Case Presentation: Twenty three year old female presented with complaints of severe headache and dizziness since past 2 weeks. Her past medical history was significant for SLE, heart failure with reduced ejection fraction and lupus pericarditis. CT head showed possible left cerebellar stroke of indeterminate age and hence was admitted for the stroke workup. Few hours later, she complained of sudden onset of painless loss of vision in her right eye. She was emergently transferred to ophthalmology clinic and was found to have diffuse macular edema with central cherry red spot and boxcarring of blood in arterioles consistent with CRAO. Ocular massage and paracentesis were attempted without success to resume the flow. The initial differentials were lupus vasculitis and arterial/cardiac embolism. Her workup for stroke was unremarkable – TTE/TEE with no thrombus, MRI/MRA brain showed no evidence of acute stroke however it showed chronic microangiopathic changes related to lupus. She was started on aspirin and oral high dose steroids for lupus flare (low C3, C4 level and high anti dsDNA); initiated therapeutic anticoagulation with enoxaparin bridged to warfarin for Antiphospholipid (APS) (positive for anticardiolipin and beta 2-microglobulin antibodies, lupus anticoagulant negative). On day four, she started having painful bluish discoloration of her left 4 and right 5 toe with intact pulses bilaterally. CT angiogram of the chest ruled out shaggy aorta. On day five, she had acute onset of left blurry vision with findings of CRAO on slit-lamp. Ocular massage was performed immediately and was started on topical levobunolol and acetazolamide. CT angiogram brain was unremarkable and fluorescein angiography showed delayed arterial filling. She fulfilled the criteria of Catastrophic Antiphospholid Syndrome (CAPS) and was started on intravenous pulse steroids and plasmapharesis. Her INR goal was increased to 3-3.5 with continuation of azathioprine and hydroxychloroquine. Her vision in left eye improved from 20/200 to 20/20 on near card test by the end of treatment.

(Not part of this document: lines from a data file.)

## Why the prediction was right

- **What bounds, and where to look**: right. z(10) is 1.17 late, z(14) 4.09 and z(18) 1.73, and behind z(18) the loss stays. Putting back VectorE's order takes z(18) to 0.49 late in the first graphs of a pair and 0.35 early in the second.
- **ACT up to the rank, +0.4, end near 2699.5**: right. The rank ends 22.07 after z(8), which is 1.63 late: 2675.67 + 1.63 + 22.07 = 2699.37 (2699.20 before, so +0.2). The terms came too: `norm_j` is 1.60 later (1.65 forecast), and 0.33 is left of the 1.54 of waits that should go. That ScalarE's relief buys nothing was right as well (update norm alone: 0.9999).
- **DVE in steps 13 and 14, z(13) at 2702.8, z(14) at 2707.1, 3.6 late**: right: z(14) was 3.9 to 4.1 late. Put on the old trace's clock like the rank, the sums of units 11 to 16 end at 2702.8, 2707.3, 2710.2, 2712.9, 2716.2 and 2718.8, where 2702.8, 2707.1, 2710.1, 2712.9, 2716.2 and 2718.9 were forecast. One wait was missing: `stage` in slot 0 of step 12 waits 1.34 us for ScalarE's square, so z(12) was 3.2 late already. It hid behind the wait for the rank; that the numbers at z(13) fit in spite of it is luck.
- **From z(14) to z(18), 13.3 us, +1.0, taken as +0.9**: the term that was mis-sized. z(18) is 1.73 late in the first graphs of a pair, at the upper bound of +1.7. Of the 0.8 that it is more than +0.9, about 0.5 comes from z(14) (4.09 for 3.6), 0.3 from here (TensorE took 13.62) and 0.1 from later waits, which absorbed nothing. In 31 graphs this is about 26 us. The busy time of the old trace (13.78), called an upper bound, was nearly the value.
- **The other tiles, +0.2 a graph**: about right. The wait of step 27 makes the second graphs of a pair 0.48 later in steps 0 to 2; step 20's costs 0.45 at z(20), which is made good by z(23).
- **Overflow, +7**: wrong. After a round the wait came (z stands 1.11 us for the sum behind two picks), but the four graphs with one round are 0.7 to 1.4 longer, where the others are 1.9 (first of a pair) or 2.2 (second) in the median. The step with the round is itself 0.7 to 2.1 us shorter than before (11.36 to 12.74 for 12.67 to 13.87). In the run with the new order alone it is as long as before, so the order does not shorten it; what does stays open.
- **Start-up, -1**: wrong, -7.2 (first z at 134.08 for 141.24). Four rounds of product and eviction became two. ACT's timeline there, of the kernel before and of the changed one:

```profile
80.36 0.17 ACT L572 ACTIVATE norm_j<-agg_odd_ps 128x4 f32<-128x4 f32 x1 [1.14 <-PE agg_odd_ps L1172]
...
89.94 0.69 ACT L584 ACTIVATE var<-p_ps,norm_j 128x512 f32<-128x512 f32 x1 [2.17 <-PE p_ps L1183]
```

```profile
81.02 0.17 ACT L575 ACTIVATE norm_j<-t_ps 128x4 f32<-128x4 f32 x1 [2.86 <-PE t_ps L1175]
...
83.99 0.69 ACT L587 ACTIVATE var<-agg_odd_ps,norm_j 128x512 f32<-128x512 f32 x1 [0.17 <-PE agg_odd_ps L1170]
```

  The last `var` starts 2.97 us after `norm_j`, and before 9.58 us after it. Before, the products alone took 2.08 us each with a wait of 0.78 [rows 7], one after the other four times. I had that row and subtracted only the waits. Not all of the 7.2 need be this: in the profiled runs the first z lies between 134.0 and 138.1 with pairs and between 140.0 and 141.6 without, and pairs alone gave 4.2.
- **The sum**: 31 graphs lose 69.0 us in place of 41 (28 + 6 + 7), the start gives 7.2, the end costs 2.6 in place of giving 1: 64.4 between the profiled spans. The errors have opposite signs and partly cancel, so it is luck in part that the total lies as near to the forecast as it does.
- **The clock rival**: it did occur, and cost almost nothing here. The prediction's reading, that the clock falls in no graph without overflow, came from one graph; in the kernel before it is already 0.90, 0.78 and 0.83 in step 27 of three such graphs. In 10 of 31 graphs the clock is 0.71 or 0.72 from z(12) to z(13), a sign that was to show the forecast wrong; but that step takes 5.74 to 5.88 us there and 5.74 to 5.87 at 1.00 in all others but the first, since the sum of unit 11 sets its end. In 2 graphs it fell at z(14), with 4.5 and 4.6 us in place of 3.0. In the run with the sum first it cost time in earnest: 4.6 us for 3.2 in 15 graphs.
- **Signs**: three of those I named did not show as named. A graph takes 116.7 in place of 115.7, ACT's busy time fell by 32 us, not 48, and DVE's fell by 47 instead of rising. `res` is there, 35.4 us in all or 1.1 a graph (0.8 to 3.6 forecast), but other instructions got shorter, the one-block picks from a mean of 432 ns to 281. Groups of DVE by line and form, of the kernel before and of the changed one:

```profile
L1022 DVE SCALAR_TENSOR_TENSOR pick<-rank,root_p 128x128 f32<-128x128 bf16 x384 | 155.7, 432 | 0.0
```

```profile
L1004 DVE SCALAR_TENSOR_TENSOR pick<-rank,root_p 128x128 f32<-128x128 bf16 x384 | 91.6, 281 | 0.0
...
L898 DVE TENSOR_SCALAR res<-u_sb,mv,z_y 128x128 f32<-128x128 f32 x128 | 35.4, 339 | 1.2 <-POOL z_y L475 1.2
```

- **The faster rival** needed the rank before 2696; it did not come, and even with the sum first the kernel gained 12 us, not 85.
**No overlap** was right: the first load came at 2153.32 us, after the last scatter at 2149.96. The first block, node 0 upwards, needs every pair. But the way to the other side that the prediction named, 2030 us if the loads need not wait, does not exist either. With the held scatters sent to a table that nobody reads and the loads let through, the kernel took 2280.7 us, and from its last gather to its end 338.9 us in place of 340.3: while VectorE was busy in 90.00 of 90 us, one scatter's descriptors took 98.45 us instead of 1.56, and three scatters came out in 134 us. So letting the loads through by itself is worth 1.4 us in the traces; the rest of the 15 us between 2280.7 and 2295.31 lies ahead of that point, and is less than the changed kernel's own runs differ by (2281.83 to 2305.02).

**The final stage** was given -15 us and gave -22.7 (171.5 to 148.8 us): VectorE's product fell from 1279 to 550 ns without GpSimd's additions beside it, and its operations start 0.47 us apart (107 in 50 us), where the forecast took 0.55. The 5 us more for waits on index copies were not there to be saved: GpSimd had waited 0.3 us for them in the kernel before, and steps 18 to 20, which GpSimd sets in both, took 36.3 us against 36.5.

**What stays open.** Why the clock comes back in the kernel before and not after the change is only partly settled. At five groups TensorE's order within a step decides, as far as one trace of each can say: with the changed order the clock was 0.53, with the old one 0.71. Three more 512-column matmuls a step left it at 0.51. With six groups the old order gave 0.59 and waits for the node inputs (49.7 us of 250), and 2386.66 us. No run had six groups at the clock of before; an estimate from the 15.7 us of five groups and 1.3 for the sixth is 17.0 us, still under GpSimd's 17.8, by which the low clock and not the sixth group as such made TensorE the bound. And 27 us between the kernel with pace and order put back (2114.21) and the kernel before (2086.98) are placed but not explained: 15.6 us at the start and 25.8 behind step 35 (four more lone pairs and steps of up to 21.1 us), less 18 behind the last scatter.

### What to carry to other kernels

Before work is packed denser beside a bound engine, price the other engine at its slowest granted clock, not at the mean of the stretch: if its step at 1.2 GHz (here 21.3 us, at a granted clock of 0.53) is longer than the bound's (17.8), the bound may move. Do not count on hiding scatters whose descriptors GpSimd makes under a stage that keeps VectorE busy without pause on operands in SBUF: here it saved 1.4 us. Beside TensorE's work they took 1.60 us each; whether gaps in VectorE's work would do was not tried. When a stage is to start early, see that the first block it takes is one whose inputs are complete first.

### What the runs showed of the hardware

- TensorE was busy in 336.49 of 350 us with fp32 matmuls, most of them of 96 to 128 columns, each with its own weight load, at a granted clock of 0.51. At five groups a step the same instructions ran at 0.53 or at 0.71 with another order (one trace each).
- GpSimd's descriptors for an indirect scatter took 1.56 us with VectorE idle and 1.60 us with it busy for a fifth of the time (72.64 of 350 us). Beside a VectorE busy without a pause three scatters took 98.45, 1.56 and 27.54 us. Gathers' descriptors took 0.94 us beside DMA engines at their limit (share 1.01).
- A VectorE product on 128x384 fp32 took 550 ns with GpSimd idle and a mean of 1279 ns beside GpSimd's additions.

Discussion: The incidence of CAPS in APS pts is 0.8% and reported mortality is 50% despite immunosuppression and anticoagulation. Large vessel occlusions in the brain and acute respiratory distress syndrome are the main reasons for mortality. CAPS is a triad of thrombosis of at least three different organ systems/tissues over a period of 1 week with histopathologic evidence of multiple small vessel occlusions and high titers of antiphospholipid antibodies. Major organs involved in >50% of cases are kidney, lungs, brain, heart and skin; with retinal involvement being <5%. The primary focus of treatment is to suppress thrombotic activity with immunosuppression, anticoagulation with INR goal of 2-3(if recurrent clot, then goal 3-3.5) and IVIG/plasma exchange. Our patient with acute development of bilateral retinal artery occlusion and bilateral bluish discoloration of toes in the presence of high APL titles was having probable CAPS after ruling out sepsis, DIC and systemic embolism. Plasmapheresis, IV steroids, higher goal of anticoagulation and immunosuppressants helped with the improvement in her left eye vision from 20/200 to 20/20 and halted further crisis.
Conclusions: It is important for the physicians to be cognizant for this fatal presentation of Catastrophic Antiphospholipid Syndrome causing bilateral retinal artery occlusion; and its aggressive management for potential recovery and to prevent further damage, as in our patient.